## Assignment
The answer must be a single number: how many lines in the records below contain the word "build".

## Input material
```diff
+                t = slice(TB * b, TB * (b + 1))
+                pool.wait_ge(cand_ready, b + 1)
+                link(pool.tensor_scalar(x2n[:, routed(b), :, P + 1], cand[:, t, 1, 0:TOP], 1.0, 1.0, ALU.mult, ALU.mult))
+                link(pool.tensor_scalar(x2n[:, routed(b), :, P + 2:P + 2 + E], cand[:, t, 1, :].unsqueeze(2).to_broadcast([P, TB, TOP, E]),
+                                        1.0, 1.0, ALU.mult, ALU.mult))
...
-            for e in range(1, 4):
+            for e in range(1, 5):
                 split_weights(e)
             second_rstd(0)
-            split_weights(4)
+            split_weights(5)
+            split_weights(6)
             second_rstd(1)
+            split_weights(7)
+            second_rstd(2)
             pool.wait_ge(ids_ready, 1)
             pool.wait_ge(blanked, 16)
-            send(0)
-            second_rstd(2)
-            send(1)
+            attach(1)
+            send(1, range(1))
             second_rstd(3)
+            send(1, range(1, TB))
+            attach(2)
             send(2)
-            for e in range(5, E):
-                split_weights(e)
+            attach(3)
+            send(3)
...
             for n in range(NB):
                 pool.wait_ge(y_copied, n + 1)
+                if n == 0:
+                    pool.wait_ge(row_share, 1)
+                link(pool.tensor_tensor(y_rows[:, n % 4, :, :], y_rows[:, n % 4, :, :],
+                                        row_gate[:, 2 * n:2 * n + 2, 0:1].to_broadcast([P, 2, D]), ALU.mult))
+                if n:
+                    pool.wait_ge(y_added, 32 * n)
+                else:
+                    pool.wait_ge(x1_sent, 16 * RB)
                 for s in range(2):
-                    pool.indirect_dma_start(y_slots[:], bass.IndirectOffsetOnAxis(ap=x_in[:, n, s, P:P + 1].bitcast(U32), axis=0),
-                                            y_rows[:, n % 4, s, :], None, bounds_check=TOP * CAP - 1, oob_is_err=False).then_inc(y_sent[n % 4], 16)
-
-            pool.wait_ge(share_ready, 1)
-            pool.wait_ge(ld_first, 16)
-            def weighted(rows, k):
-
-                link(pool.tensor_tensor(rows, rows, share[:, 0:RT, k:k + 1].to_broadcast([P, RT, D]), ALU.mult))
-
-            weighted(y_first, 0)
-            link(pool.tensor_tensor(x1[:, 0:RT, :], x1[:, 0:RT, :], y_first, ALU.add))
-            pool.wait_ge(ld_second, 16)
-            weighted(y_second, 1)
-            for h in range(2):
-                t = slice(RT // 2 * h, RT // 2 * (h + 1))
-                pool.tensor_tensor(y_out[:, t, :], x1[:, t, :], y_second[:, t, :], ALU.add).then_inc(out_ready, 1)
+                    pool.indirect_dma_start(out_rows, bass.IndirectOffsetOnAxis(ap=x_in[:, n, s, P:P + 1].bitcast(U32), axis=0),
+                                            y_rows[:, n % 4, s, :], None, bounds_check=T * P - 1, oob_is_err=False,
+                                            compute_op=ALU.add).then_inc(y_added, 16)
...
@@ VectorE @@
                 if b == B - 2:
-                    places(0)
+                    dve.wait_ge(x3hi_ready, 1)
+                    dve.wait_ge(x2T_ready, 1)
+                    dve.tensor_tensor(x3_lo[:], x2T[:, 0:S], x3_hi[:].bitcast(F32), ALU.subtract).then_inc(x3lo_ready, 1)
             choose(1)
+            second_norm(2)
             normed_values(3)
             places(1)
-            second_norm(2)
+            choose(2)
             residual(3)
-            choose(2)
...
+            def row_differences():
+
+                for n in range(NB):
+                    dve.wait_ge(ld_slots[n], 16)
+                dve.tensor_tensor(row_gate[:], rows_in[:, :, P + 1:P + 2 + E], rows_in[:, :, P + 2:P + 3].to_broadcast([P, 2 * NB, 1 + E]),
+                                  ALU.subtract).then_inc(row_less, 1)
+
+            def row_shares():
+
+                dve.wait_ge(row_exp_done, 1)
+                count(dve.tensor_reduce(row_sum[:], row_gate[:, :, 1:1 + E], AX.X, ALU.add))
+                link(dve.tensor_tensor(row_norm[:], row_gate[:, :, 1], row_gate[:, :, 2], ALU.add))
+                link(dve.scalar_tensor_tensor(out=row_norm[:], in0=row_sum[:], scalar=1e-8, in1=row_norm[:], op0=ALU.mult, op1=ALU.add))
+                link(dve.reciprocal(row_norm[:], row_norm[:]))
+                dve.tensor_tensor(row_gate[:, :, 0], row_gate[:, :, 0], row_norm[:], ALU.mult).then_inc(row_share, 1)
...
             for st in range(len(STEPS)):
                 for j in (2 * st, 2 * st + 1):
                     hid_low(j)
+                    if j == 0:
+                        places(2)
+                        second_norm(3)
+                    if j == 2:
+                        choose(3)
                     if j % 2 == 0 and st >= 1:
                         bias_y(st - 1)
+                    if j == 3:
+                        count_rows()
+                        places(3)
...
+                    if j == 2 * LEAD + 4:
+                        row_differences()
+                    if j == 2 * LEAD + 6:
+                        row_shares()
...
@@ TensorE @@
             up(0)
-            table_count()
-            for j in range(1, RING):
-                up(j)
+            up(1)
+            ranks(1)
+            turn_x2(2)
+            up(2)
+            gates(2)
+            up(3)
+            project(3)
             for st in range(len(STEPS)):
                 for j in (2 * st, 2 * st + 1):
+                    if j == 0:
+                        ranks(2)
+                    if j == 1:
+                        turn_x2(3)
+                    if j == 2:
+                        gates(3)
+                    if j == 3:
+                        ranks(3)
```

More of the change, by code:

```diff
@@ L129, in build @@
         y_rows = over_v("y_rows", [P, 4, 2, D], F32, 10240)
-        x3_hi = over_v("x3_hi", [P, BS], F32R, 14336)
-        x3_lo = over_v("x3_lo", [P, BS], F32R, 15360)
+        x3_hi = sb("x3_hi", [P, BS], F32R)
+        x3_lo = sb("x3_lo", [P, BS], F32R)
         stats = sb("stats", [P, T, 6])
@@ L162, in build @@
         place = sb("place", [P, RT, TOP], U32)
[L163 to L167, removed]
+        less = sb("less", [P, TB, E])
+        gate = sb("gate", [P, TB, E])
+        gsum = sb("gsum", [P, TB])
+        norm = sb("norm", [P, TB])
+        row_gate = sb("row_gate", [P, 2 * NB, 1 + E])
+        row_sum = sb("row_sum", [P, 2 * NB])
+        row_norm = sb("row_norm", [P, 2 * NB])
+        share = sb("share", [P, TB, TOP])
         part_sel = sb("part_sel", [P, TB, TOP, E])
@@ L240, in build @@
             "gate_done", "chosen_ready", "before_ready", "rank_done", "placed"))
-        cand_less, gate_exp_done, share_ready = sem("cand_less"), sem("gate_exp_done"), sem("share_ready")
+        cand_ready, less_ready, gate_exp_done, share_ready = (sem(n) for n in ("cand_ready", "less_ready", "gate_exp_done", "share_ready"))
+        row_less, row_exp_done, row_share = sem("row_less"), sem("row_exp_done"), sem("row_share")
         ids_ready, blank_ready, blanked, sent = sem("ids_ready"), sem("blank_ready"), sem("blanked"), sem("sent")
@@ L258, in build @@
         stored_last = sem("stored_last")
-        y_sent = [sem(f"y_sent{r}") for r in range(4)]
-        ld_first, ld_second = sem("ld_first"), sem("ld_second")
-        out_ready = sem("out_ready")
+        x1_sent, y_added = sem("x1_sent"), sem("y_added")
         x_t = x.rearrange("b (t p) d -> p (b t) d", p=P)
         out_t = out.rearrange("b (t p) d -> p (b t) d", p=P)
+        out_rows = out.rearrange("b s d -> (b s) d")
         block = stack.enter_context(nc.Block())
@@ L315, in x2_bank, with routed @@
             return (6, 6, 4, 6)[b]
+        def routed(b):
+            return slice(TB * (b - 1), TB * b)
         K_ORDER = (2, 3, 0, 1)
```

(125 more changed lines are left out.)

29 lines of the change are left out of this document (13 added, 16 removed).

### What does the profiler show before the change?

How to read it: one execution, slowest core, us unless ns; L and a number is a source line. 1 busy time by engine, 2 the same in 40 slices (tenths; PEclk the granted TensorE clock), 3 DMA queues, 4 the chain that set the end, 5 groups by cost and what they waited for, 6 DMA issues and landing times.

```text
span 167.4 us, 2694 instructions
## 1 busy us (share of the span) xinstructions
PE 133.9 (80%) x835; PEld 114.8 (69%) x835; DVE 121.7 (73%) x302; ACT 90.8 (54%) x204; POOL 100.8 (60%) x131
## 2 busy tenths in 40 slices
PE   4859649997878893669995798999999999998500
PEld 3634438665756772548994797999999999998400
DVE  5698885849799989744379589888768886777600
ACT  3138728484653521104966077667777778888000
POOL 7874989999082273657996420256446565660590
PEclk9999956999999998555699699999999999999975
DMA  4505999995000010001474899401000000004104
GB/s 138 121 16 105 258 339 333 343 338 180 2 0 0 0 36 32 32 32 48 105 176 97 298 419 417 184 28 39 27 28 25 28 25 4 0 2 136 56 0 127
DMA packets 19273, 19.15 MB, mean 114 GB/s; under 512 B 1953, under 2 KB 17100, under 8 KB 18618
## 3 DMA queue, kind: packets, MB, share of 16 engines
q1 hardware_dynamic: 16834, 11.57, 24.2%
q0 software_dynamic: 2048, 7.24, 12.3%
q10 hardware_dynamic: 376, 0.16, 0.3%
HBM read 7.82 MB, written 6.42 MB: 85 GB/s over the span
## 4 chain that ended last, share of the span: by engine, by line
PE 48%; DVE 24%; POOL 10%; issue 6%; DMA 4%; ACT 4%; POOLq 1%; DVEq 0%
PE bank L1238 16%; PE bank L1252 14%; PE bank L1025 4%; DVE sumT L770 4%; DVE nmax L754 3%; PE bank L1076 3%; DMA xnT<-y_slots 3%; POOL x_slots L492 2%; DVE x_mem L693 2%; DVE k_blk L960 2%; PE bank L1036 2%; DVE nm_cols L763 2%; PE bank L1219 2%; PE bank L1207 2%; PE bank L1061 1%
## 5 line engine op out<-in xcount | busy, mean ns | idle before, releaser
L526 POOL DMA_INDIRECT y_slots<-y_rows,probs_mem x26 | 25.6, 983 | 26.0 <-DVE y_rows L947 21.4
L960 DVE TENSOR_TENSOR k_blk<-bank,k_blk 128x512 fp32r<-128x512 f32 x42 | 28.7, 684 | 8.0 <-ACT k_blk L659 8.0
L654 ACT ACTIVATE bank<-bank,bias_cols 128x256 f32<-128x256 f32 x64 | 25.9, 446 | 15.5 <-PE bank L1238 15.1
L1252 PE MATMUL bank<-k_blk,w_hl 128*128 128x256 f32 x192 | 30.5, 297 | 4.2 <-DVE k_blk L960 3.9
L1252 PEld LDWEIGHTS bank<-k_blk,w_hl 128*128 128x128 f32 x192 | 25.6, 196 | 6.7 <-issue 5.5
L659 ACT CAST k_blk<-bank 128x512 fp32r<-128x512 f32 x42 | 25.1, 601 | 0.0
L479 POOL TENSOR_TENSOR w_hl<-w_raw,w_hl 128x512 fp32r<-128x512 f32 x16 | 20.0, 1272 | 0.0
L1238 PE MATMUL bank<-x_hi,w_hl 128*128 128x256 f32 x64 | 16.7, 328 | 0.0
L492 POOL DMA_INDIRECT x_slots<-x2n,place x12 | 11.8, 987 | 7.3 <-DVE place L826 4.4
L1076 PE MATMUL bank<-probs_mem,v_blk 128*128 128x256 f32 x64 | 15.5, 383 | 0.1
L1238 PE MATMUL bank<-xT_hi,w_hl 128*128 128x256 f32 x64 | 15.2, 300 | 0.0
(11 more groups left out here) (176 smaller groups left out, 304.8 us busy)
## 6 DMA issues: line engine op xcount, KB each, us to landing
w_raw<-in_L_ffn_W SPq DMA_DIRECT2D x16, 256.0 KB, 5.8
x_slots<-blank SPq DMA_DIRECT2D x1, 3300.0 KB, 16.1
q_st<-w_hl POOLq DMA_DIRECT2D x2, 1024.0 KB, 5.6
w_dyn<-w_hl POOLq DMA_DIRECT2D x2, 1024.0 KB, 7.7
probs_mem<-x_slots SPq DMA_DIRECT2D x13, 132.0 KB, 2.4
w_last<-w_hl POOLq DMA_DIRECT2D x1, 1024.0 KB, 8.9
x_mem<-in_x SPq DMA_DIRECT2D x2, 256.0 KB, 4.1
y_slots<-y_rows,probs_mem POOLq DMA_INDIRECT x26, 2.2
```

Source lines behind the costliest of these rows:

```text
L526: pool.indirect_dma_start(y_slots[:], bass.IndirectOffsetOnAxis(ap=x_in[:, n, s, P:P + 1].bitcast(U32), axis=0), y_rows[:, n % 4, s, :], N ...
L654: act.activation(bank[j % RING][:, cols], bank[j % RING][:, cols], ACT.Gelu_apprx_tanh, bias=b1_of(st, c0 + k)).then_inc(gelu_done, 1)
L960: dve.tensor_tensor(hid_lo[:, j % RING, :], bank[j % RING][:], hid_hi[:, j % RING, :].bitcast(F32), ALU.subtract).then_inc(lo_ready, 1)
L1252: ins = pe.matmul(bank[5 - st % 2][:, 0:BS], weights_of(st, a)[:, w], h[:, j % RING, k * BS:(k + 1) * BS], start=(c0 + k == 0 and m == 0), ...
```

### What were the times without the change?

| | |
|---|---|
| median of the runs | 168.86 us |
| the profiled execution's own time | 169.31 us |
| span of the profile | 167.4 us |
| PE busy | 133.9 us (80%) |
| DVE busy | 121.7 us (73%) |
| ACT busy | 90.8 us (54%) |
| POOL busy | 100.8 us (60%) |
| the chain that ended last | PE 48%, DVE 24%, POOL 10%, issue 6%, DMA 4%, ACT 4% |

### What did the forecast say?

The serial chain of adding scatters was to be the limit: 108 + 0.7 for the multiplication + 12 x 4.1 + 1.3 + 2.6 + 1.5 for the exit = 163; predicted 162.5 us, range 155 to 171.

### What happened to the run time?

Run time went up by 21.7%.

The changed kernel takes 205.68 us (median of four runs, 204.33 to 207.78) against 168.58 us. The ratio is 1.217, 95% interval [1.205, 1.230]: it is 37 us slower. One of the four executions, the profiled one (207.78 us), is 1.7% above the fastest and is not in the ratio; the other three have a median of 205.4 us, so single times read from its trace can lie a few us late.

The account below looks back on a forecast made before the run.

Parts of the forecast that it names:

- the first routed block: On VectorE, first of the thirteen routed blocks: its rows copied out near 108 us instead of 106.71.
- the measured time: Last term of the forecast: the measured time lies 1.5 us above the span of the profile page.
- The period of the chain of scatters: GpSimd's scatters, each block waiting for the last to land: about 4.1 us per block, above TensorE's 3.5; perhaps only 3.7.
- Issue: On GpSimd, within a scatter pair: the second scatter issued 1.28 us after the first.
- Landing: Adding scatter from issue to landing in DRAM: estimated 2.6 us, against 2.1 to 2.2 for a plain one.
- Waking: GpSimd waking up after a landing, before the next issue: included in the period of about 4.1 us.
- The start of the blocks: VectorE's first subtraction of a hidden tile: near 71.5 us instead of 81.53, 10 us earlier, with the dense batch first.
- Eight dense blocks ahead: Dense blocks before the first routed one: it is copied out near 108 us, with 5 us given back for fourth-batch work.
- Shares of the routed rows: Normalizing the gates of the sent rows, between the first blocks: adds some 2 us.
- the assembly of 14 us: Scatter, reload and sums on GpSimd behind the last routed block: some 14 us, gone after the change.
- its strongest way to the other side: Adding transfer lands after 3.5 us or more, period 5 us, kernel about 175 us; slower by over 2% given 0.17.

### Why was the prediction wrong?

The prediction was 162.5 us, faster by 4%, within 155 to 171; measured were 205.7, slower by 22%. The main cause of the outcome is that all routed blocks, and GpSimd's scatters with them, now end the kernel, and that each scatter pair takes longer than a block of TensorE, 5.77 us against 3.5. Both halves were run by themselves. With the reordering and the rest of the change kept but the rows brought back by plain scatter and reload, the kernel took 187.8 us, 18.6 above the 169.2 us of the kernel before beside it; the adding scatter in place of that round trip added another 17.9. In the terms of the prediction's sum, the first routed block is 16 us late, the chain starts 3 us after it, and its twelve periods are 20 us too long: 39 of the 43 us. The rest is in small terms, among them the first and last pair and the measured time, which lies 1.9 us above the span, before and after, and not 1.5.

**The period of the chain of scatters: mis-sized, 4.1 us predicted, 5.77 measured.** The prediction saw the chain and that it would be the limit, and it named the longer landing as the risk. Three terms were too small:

## Solution for this exercise
4